From Casetext: Smarter Legal Research

State v. Perry

Court of Criminal Appeals of Tennessee. at Jackson
Jul 28, 1998
C.C.A. No. 02C01-9707-CR-00285 (Tenn. Crim. App. Jul. 28, 1998)

Opinion

C.C.A. No. 02C01-9707-CR-00285.

July 28, 1998.

HON. CAROLYN WADE BLACKETT, JUDGE, SHELBY COUNTY, (Denial of Probation).

FOR THE APPELLANT:

TIMOTHY JOEL WILLIAMS, (On Appeal), ALYSON CHENSASKY, (At Trial).

FOR THE APPELLEE:

JOHN KNOX WALKUP, Attorney General Reporter, DOUGLAS D. HIMES, Asst. Attorney General, WILLIAM L. GIBBONS, District Attorney General, JAMES CHALLEN, Asst. District Attorney General.


OPINION

The defendant was indicted on two counts of theft of property worth more than one thousand dollars ($1000) but less than ten thousand dollars ($10,000) and one count of theft of property worth less than five hundred dollars ($500). After entering a negotiated plea of guilty on all charges, the defendant was given an effective sentence of two years imprisonment. The defendant now appeals, arguing that the trial court should have granted her an alternative sentence in lieu of imprisonment. Finding no merit in the defendant's argument, we affirm.

In May 1996, while employed at Reed Jewelers, the defendant stole a total of approximately two thousand dollars ($2000) worth of jewelry on two separate occasions. She then gave her friends the jewelry to pawn, and they split the proceeds of the sale. In July 1996, the defendant was hired by Freiden Company, another jewelry store, for one to two weeks. During that time, the defendant stole jewelry on two or three occasions. Again, her friends pawned the jewelry and shared the proceeds. On August 26, 1996, the defendant entered a Shoe Carnival shoe store and shoplifted a pair of tennis shoes. The defendant was then arrested and indicted with three counts of theft.

Six months later, the defendant negotiated a plea with the State, agreeing to plead guilty in exchange for two concurrent two-year sentences for the two counts of theft over one thousand dollars ($1000) and one concurrent six-month sentence for theft under five hundred ($500). The defendant petitioned for suspension of her sentence, asking the court for probation in lieu of confinement. The cause proceeded to a sentencing hearing, at which the defendant testified.

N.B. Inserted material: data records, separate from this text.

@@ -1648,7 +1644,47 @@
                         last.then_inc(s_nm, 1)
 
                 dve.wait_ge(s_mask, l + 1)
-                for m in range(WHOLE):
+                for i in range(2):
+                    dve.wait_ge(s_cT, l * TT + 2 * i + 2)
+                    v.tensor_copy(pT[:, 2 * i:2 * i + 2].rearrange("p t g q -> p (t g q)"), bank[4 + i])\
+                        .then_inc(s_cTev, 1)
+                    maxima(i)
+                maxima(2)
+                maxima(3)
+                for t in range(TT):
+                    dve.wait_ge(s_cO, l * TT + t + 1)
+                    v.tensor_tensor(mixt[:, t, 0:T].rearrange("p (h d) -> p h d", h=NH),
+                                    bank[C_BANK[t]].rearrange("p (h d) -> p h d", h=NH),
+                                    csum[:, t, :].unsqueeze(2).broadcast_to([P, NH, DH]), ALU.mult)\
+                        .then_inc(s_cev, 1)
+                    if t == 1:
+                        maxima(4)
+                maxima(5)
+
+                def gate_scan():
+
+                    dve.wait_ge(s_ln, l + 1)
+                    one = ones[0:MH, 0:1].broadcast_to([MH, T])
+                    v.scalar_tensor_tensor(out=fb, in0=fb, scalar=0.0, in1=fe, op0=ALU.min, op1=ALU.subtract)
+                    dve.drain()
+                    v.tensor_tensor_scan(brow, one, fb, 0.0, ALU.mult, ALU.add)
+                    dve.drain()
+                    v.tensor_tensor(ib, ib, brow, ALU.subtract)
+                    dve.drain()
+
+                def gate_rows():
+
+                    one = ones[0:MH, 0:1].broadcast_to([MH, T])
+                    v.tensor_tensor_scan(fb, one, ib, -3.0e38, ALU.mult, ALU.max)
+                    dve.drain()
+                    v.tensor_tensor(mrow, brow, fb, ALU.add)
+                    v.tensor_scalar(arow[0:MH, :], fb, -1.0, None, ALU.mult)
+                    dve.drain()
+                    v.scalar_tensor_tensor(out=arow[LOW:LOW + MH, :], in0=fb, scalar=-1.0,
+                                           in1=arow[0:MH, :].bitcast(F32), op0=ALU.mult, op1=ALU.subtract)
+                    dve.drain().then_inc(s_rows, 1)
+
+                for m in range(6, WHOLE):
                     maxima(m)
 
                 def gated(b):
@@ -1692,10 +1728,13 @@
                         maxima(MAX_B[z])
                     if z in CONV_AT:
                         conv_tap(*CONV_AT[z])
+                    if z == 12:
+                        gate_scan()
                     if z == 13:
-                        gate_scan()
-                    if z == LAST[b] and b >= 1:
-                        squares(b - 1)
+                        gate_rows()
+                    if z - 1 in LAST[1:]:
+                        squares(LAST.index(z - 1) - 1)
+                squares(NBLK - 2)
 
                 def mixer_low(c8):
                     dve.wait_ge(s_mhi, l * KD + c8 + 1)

According to the defendant, she had two small children and was four months pregnant with her third child at the time of the sentencing hearing. She admitted stealing jewelry from her employers and shoes from Shoe Carnival over a period of several months. She also admitted that while she was employed at one of the jewelry stores, she allowed her roommate to purchase jewelry with a stolen credit card. The defendant had no prior record and had been employed with a temporary agency for two weeks. At the time of the thefts, the defendant was experiencing difficult times in her life and had become involved with the wrong people, but she felt sorry for committing the thefts.

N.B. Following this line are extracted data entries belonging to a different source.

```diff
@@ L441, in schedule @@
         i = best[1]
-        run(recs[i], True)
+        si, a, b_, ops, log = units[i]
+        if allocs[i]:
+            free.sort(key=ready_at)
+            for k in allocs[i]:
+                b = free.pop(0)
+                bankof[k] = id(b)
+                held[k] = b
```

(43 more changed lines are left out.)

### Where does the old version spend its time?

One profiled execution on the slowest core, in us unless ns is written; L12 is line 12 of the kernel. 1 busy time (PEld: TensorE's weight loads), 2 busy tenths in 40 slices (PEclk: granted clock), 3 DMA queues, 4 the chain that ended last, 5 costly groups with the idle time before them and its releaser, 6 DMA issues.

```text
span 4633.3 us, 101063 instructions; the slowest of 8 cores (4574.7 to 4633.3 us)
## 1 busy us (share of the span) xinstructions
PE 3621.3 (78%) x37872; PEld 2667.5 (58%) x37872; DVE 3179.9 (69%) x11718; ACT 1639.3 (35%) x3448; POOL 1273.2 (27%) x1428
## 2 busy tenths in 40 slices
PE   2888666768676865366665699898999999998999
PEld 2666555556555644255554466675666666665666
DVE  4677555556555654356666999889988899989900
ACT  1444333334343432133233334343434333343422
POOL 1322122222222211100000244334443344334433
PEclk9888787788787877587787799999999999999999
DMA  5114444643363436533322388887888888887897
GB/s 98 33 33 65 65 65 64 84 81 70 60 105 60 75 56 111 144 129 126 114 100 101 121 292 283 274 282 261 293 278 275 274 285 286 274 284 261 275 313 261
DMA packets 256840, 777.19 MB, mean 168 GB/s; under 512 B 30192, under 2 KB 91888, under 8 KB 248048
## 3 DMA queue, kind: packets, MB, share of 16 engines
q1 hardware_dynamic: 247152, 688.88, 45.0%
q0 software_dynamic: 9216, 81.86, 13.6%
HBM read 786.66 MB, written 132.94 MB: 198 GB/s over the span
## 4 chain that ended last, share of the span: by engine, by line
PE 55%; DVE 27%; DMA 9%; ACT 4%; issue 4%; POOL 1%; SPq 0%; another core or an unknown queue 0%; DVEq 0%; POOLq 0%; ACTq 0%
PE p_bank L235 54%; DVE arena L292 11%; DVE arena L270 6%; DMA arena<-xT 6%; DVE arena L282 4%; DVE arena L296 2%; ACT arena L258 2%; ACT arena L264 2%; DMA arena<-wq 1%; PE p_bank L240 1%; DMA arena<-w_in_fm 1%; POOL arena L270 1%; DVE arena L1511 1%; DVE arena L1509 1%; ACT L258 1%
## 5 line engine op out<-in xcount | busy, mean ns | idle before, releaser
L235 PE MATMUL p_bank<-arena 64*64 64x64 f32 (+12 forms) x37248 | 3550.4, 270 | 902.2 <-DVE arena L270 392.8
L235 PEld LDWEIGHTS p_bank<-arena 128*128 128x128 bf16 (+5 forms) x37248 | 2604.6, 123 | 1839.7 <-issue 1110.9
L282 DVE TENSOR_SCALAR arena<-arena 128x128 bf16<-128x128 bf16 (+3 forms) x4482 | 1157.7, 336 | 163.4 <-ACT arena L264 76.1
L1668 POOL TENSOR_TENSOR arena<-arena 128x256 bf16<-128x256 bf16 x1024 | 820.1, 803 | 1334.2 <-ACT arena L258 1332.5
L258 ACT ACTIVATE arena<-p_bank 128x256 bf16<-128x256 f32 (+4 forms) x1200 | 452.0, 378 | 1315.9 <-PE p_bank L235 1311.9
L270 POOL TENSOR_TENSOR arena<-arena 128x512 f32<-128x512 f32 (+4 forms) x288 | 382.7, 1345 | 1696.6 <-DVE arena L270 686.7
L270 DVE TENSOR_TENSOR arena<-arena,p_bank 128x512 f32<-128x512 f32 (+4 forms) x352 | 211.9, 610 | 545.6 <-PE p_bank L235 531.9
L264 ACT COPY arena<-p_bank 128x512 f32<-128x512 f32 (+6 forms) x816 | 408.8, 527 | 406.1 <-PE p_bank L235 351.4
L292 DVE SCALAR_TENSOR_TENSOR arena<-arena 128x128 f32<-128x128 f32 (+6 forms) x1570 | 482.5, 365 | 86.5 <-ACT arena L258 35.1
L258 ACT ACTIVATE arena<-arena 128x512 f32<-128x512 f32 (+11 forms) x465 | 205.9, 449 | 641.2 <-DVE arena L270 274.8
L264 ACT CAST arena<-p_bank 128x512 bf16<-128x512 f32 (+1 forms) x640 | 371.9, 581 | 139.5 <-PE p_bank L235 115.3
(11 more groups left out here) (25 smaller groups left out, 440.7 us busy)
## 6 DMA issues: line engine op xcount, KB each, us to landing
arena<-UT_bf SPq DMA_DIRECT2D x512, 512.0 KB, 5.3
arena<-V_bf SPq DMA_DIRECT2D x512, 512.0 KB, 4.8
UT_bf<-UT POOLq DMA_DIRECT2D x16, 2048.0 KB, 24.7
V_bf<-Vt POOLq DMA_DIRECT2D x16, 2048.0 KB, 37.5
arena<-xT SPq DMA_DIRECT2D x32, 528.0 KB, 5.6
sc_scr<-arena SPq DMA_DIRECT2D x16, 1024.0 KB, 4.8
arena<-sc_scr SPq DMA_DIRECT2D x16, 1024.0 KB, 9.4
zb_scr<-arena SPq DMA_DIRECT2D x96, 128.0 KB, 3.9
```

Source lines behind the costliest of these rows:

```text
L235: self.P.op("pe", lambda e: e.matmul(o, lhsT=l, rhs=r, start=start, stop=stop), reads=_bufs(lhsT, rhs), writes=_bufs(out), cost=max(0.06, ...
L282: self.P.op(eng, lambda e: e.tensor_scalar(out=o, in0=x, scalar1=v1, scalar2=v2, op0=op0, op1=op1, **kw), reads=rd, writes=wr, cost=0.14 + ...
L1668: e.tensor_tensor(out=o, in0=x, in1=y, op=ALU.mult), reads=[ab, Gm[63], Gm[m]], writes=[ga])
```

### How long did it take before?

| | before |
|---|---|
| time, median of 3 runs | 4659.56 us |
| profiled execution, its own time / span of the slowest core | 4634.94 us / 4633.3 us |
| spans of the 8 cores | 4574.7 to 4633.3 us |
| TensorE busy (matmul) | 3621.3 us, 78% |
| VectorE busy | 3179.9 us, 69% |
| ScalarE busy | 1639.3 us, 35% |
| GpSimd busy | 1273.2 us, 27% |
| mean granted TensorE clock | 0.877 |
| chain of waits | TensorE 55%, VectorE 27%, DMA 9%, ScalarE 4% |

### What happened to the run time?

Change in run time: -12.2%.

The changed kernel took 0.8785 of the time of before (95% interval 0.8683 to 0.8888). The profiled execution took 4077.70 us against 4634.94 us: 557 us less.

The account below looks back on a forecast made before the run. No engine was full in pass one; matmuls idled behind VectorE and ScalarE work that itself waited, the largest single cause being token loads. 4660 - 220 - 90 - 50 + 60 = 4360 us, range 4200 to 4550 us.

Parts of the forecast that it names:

At the conclusion of the hearing, the trial court found that the defendant's testimony was "rehearsed," that she maintained a sustained intent to violate the law several times over a period of months, and that she was at the "center" of the offenses that were committed by her and her codefendants. Based on this, the trial court found that the defendant was not a favorable candidate for alternative sentencing and ordered her to serve her sentence in confinement.

The defendant now argues that the trial court erred in refusing to place her on probation or ordering some other type of alternative sentencing. It is undisputed that due to the nature of the crime committed, the defendant is presumed to be a favorable candidate for alternative sentencing under T.C.A. § 40-35-102(6). The record, however, shows that the State effectively rebutted this presumption.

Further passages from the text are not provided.